In the most recent interval, the relative risk was about 25x, and at that time about 20% of the U.S. population smoked. The lifetime risk of lung cancer is about 6%, including both smokers and non-smokers, so to find the lifetime risk for non-smokers, we can solve this equation for x:
p(smoker) x + p(non-smoker) (25 x) = 6%
0.8x + 0.2(25x) = 0.06
Which means the lifetime risk is about 1% for non-smokers and 25% for smokers. If we update the table with these numbers, we have
And with that, we can address another point raised by a Twitter friend:
By “smoking increases the risk of lung cancer” you could either mean relative to being a non-smoker or relative to the overall base rate of cancer (including a weighted average of smokers and non-smokers).
I meant the first, which is more common in epidemiology, but if we want the second, it’s about 25 / 6, which is a little more than 4.
Finally, looking at that figure you might wonder why the relative risk of smoking has increased so much. Based on my first pass through the literature, it seems like no one knows. There are at least three possibilities:
Over this period, cigarettes have been reformulated in ways that might make them more dangerous.

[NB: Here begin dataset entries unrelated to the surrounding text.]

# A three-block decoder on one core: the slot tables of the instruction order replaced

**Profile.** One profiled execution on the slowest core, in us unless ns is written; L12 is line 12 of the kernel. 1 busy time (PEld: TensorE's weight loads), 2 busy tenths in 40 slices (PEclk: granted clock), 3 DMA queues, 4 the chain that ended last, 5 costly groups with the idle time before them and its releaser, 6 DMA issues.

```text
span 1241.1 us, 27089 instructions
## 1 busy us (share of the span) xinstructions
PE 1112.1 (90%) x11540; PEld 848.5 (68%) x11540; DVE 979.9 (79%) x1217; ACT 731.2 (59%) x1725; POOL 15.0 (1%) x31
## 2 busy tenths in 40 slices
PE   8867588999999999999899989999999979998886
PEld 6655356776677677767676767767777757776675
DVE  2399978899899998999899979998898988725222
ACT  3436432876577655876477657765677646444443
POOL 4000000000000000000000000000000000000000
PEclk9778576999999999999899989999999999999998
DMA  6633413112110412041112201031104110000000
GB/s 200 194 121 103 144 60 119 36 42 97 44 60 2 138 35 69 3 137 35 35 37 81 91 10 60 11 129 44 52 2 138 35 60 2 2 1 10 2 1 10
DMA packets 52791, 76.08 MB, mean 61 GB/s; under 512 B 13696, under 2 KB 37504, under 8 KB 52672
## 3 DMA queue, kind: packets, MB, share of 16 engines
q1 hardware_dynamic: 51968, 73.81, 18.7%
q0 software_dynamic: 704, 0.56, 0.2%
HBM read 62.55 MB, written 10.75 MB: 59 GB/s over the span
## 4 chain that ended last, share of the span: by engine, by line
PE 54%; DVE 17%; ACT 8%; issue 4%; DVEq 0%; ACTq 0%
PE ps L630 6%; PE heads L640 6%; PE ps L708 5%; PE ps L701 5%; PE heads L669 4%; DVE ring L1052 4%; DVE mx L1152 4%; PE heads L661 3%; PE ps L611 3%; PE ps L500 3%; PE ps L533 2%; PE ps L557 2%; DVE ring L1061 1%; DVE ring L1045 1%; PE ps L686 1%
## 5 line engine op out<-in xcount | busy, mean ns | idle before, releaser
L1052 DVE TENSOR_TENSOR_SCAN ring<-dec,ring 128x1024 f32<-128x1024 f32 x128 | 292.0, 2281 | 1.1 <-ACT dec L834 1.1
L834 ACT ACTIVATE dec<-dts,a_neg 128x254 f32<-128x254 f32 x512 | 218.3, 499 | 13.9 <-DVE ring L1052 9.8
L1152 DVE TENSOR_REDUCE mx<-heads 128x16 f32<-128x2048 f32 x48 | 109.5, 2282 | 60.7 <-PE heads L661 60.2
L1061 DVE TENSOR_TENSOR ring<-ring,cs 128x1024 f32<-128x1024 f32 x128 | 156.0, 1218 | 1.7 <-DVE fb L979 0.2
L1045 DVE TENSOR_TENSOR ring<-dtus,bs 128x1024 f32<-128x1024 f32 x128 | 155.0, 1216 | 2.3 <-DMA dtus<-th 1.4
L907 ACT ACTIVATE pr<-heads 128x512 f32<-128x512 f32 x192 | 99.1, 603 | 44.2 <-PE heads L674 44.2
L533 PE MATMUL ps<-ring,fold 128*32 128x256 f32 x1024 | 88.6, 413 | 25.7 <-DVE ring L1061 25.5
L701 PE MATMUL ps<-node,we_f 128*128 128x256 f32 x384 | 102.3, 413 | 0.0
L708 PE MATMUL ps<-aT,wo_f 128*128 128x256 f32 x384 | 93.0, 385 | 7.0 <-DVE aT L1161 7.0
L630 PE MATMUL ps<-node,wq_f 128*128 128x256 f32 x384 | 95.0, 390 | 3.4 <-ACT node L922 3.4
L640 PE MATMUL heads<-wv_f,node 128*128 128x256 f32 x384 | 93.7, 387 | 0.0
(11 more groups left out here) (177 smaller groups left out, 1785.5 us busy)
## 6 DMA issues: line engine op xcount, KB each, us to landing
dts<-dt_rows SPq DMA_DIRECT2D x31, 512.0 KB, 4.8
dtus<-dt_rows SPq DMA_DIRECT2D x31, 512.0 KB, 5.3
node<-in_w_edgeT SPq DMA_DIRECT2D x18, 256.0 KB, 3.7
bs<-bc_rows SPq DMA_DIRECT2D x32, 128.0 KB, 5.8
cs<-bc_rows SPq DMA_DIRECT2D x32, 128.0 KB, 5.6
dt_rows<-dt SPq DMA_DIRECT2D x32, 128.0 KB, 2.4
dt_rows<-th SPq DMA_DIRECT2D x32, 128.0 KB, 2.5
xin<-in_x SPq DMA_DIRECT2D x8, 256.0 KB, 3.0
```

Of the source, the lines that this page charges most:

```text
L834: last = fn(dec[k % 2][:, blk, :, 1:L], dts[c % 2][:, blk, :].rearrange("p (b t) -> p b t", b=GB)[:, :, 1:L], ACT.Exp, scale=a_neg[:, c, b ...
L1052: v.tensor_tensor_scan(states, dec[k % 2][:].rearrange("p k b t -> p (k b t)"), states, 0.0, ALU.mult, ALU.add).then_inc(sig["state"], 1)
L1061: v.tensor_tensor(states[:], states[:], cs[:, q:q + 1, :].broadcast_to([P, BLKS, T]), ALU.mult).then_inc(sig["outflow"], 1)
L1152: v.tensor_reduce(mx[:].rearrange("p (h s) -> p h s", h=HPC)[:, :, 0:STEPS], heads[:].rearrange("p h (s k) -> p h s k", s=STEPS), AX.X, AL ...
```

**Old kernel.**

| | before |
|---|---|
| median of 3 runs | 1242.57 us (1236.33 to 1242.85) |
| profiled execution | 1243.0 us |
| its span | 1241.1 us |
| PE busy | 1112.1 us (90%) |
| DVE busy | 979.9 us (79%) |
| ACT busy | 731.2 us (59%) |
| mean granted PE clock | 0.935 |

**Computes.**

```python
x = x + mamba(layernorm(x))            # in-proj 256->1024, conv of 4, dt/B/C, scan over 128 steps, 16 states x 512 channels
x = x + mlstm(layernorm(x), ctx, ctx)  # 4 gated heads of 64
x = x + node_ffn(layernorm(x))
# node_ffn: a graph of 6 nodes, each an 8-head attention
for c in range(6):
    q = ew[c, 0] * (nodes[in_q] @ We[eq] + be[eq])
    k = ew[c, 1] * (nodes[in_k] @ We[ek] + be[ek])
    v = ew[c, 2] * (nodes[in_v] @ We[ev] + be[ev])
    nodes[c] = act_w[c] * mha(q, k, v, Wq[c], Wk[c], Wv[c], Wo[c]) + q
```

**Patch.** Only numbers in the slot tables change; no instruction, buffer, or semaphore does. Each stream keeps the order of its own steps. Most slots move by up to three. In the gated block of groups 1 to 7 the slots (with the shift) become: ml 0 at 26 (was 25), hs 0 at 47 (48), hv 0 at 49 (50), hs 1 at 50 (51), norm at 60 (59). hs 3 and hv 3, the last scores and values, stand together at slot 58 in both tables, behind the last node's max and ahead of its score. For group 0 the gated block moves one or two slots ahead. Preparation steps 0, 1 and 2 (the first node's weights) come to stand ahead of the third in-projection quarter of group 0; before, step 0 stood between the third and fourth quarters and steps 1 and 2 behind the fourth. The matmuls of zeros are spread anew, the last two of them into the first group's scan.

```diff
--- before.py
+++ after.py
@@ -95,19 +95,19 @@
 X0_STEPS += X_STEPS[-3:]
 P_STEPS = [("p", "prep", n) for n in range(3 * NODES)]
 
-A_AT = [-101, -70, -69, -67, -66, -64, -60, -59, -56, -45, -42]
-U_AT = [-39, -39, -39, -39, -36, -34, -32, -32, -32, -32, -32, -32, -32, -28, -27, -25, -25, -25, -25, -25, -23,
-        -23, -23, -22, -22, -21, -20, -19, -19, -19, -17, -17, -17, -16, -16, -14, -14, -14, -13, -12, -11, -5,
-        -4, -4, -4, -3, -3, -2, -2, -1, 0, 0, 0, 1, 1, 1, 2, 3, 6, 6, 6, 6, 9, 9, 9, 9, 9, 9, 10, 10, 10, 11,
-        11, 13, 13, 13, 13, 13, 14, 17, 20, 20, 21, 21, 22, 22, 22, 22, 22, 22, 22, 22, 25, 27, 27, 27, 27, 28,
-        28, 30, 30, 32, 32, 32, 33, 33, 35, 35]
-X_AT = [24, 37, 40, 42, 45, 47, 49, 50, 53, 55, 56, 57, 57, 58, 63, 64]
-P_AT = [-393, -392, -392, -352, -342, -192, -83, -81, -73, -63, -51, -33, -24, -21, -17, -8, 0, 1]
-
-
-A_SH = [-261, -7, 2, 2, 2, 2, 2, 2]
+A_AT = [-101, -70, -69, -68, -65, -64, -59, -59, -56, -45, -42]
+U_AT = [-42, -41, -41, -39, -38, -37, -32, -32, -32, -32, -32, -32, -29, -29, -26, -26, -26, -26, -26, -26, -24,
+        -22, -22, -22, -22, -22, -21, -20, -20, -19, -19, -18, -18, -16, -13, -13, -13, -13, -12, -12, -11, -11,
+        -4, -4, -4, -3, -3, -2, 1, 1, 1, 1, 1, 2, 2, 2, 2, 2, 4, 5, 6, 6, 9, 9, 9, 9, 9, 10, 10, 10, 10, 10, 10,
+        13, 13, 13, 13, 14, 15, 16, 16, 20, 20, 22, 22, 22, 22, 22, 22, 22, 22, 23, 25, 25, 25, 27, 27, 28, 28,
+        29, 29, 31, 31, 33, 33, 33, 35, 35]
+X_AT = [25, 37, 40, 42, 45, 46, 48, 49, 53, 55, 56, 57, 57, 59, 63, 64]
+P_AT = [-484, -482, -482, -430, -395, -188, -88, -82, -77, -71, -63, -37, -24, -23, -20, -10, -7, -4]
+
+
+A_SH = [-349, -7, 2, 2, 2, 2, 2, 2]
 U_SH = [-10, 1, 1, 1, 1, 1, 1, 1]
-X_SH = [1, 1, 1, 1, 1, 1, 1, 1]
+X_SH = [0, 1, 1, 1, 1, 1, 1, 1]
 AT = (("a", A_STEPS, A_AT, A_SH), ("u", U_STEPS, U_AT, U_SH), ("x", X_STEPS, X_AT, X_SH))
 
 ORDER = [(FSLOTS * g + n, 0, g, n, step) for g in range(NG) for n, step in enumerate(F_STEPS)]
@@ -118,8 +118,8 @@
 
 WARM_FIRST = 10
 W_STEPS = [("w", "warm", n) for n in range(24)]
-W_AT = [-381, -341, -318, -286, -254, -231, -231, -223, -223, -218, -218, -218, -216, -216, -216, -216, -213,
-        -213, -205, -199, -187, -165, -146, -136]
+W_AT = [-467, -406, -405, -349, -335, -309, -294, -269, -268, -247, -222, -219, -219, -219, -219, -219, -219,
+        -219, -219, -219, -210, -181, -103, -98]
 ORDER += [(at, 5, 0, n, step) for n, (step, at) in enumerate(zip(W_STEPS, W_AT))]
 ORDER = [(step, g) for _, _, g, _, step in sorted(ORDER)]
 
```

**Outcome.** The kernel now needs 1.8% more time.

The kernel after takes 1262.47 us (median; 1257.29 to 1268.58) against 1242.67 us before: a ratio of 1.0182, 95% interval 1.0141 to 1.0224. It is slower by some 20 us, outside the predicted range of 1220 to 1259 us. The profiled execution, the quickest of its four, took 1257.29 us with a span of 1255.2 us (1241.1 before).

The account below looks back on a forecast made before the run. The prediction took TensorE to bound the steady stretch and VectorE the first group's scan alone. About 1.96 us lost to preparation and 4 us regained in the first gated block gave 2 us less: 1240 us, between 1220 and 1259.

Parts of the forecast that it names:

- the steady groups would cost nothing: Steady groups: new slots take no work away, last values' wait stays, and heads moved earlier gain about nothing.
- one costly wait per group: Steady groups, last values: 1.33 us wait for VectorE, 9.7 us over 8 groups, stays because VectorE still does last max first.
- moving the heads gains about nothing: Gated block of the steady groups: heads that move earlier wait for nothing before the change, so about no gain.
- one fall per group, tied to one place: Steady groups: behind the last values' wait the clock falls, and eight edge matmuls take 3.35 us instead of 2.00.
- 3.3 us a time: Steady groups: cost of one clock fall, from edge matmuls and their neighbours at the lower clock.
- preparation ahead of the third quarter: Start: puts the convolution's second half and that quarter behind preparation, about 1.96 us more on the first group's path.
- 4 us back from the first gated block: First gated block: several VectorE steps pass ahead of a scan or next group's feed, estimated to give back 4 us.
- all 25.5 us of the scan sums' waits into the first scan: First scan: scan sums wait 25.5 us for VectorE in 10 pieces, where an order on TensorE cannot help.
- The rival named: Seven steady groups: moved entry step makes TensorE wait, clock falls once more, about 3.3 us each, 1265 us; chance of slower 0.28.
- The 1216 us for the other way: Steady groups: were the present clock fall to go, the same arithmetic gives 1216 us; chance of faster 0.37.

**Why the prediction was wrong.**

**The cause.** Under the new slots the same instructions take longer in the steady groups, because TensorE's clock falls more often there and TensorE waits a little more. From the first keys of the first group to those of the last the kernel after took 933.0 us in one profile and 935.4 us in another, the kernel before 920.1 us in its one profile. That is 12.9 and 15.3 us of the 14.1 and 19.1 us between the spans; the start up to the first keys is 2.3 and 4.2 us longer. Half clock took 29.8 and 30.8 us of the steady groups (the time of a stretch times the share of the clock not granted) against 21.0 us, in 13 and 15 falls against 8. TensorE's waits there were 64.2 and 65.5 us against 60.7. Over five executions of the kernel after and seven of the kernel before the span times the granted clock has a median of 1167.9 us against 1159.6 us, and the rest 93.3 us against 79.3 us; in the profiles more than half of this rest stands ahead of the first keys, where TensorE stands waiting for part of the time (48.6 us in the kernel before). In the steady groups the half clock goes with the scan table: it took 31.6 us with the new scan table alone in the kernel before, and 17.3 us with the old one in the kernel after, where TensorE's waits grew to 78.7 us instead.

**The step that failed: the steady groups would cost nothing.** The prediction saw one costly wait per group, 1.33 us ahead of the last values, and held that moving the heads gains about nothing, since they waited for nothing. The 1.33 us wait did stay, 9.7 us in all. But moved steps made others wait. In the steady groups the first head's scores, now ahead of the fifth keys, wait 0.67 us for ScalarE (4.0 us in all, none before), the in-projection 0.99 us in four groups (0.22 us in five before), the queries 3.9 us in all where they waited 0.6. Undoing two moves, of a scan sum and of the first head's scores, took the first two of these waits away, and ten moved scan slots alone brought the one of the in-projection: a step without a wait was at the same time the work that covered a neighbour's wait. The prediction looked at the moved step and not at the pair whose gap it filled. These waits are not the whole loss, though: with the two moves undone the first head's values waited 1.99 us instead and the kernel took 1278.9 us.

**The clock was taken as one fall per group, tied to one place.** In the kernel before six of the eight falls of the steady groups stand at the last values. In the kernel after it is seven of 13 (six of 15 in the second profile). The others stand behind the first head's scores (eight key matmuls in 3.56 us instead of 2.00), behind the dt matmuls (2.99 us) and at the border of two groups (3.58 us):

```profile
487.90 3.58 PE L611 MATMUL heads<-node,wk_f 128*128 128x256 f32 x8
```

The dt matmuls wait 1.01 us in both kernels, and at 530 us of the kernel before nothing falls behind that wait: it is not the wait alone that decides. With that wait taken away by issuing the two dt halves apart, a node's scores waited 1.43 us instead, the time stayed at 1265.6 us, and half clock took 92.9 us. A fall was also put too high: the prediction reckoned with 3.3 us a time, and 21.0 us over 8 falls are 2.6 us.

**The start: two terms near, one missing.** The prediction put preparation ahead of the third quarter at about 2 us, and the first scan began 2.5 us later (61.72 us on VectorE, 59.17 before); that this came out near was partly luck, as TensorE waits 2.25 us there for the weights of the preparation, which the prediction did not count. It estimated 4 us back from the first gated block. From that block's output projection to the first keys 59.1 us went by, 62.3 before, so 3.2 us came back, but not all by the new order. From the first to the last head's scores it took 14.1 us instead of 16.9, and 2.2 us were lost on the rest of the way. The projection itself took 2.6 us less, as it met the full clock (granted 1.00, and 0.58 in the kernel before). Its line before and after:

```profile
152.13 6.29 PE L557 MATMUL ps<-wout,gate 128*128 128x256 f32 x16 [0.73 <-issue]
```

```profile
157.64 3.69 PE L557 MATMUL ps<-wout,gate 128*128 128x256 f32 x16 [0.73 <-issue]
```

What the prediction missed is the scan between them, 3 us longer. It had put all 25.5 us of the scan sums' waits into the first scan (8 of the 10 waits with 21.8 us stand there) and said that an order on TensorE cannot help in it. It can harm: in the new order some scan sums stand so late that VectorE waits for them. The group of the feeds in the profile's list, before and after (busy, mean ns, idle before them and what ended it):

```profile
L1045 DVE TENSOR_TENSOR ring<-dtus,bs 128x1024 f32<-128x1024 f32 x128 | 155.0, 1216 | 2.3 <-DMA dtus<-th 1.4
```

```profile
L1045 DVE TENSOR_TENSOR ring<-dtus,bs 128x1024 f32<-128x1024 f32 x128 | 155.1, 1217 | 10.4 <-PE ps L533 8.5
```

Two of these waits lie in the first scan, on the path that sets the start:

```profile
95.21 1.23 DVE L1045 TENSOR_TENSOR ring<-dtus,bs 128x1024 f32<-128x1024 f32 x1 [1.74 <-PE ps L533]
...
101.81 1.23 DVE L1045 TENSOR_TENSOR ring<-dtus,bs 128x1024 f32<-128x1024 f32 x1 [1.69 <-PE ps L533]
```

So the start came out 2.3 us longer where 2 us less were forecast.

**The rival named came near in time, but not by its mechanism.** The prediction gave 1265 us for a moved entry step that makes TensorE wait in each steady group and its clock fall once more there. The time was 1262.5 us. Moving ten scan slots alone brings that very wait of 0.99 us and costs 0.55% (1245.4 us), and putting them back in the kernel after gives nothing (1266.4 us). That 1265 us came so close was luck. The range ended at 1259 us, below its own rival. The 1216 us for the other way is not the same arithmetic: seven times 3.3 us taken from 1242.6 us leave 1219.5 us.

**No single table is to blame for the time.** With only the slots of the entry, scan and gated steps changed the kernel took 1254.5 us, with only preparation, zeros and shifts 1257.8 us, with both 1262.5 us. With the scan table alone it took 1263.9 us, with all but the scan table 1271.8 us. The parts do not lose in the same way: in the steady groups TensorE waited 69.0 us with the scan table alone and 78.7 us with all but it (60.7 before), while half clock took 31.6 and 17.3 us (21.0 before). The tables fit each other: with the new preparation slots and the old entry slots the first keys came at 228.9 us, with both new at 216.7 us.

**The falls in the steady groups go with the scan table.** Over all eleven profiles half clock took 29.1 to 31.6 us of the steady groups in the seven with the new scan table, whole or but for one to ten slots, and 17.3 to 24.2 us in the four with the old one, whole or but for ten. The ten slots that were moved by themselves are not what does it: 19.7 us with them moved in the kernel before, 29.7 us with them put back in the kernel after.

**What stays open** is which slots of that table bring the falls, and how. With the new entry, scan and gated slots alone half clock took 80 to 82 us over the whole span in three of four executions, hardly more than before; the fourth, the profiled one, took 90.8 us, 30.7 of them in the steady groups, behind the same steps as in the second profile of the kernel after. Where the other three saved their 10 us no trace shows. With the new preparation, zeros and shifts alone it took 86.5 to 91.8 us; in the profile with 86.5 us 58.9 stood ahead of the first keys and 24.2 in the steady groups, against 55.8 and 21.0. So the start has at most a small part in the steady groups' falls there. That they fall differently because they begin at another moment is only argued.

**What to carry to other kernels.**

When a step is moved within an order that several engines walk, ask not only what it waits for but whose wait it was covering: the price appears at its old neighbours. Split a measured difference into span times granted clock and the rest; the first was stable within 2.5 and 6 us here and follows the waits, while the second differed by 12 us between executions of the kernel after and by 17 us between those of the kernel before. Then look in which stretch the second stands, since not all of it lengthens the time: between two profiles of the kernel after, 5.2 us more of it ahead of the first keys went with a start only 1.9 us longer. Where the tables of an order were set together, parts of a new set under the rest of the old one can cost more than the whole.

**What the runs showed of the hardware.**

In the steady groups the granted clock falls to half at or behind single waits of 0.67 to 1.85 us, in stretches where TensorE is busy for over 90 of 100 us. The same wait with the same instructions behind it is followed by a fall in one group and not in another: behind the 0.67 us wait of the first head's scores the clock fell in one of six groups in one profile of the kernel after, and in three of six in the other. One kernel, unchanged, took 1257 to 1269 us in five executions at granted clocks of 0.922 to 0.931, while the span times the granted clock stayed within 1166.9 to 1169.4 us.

As the prevalence of smoking has decreased, it’s possible that the number of casual smokers has decreased more quickly, leaving a higher percentage of heavy smokers.
Or maybe the denominator of the ratio — the risk for non-smokers — has decreased.
In what I’ve read so far, the first explanation seems to get the most attention, but there doesn’t seem to be a clear causal path for it.The second and third explanations seem plausible to me, but I haven’t found the data to support them.
Causes of lung cancer in non-smokers include radon, second-hand smoke, asbestos, heavy metals, diesel exhaust, and air pollution. I would guess that exposure to all of them has decreased substantially since the 1960s. But it seems like we don’t have good evidence that the risk for non-smokers has decreased. That’s surprising, and a possible topic for a future post.
I think it's most likely that the change in risk is attributable to the risk of nonsmokers going down because of the reduction of environmental carcinogens. The banning of asbestos alone probably accounts for a huge chunk, plus lower emissions vehicles, cleaner factory and energy production, etc.